Однажды Лузи поехал на осенние праздники к своему ребе, у которого он обыкновенно оставался и после этих праздников до самой Хануки. И вот когда он накануне Нового года пришел, как водится, к ребе на исповедь и расплакался, жалуясь на свои горести, ребе на него взглянул, как будто не веря в действенность того, что он сейчас предложит, но все же намереваясь испробовать «лекарство», словно врач, прибегающий к последнему средству.

— Оставайся на Йом Кипур! — сказал он.

— Как это? — удивился Лузи. — Ведь я каждый раз остаюсь на все более длительный срок.

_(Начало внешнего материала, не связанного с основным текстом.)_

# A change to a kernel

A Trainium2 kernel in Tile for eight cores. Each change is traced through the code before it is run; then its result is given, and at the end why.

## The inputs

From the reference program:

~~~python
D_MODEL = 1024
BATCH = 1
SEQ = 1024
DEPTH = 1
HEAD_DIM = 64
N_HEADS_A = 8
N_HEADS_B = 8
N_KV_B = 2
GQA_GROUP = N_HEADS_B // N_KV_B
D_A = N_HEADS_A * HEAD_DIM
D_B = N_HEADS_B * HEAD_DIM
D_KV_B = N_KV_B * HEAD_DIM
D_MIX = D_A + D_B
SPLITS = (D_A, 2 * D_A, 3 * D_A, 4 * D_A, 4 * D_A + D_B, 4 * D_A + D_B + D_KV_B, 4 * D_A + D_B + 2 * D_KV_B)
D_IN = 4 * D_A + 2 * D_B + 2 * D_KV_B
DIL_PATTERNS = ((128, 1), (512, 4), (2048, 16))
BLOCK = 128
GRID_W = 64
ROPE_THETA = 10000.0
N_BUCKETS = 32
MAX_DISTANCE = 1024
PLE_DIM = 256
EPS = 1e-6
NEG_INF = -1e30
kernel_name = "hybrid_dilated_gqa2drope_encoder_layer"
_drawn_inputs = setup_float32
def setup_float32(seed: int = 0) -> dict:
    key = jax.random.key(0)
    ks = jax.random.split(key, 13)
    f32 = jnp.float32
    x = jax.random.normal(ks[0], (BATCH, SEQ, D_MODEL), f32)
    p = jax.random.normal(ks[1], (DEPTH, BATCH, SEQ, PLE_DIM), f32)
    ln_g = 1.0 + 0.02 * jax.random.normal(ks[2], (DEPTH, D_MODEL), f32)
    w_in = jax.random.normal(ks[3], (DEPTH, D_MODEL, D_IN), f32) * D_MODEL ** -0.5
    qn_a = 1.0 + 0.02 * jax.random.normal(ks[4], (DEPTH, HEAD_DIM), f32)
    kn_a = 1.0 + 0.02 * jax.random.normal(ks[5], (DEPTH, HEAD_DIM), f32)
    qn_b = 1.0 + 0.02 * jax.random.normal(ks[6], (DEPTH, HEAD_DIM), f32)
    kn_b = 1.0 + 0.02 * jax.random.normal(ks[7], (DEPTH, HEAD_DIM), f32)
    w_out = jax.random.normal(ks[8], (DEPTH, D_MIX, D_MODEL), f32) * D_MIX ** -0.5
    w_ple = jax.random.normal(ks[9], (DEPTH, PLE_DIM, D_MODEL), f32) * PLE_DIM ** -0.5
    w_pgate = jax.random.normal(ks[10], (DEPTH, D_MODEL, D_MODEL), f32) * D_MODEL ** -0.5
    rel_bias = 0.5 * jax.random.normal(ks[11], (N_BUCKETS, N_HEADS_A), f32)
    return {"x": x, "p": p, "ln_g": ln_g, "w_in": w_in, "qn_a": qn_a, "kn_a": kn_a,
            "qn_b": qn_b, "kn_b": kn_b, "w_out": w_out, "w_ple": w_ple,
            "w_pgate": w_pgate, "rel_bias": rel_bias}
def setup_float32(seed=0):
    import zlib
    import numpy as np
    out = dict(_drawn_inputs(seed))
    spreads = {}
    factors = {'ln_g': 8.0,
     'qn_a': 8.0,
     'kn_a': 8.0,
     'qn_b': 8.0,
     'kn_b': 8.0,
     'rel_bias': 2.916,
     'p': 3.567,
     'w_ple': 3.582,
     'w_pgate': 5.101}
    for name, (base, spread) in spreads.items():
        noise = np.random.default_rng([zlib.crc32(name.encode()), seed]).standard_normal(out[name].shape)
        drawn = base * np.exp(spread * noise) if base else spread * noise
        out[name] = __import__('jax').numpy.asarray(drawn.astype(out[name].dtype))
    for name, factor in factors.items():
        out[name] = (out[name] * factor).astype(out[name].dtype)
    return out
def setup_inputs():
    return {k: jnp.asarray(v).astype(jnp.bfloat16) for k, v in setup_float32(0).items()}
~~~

— Нет, сейчас, — ответил ребе, задумавшись, — ради более важного, чем обычно…

И вот наступил канун Судного дня, когда люди обращаются к Богу с молитвой «Кол нидрей»… Потом дошли до молитвы «Владыка мира», читать которую всегда предоставляют старейшим и самым почтенным прихожанам, людям безупречной, незапятнанной жизни… Но на этот раз ребе неожиданно приказал: пусть Лузи окажут честь и доверят ему произнесение этой молитвы.

Прихожане были изумлены: такому молодому, неопытному человеку, в котором кровь еще кипит?.. Но ничего не поделаешь: приказ есть приказ. «Наверное, — говорили люди, — его надо нынче как-то особенно почтить…»

Лузи подошел к амвону и дрожащим голосом стал читать: «Владыка мира, господствовавший еще до появления всякого создания…» Он чувствовал себя недостойным произносить эти слова, но ребе, стоявший рядом, у омеда — возвышения для кантора, — в талесе и белом халате, с вязаной ермолкой на голове, тщательно побрившийся в честь Судного дня, поддерживал его и, глядя на него, подбадривал: «Ничего, будь смелее…»

Потом, когда молитва закончилась, молодые люди, как водится, разошлись по домам, а в молельне осталось только несколько прихожан во главе с ребе, который бодрствовал и не переставал молиться и читать псалмы, готовясь к предстоящему дню Великого суда.

Лузи тоже остался. Молельня, как того требует обычай, всю ночь была освещена тем же количеством ламп и свечей, что и раньше. Ни одна лампа, ни одна свеча не была погашена, на окнах и на длинных столах у западной стены в ящиках с песком тоже стояли, потрескивая, свечи.

Было уже поздно. После утомительных предпраздничных хлопот, беготни в микву после молитв, заговения, вечерней молитвы в синагоге, после «Кол нидрей», позднего ночного бдения и чтения псалмов все устали и уснули — кто на скамье, уронив голову на подставку для книг, а кто и на полу, устланном в эту ночь сеном и соломой. Даже постоянно бодрствующий служка, которого, казалось, и сон не берет, — даже тот уснул. И только ребе, уже снявший талес, в одном халате и в ермолке, по своему обыкновению, осторожно ходил между скамьями… Для чего? Для того чтобы смотреть, не случилось ли, упаси Бог, с кем-нибудь из спящих того, что иной раз случается с мужчинами по ночам?.. Он вглядывался в лица спавших, следил и старался предупредить, чтоб этого не произошло в ночь Судного дня! Заметив неладное, он острым указательным пальцем начинал будить и тормошить спящего.